• **ABOUT THIS TASK**: Looking at the entries below, how many lines include the word "near"? Answer with the number alone.

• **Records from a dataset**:
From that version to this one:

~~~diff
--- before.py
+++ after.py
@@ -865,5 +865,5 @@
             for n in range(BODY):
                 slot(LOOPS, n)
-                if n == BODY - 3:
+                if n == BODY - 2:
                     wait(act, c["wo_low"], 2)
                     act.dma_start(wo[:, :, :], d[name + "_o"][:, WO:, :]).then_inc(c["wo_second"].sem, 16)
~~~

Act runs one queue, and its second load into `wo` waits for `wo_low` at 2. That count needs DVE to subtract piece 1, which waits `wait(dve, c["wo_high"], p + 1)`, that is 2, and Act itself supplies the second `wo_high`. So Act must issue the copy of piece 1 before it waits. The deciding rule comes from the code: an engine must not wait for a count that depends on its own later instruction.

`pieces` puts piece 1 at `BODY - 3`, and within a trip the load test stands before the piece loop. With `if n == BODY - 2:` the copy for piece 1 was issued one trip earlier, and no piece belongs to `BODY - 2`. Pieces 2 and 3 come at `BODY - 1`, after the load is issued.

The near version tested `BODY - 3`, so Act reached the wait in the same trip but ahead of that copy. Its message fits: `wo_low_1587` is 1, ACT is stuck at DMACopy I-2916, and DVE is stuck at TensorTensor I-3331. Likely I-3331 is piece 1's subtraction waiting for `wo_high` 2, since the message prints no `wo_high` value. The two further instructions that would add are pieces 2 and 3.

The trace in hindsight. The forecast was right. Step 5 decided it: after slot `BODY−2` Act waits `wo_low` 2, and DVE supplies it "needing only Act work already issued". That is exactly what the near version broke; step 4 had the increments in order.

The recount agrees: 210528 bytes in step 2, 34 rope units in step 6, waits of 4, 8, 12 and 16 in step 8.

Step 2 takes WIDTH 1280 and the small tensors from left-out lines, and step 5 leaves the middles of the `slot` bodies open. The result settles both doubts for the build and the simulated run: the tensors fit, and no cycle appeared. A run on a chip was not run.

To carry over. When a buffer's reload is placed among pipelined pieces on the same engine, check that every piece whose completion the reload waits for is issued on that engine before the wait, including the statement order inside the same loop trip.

• **RESPONSE BELOW**: 2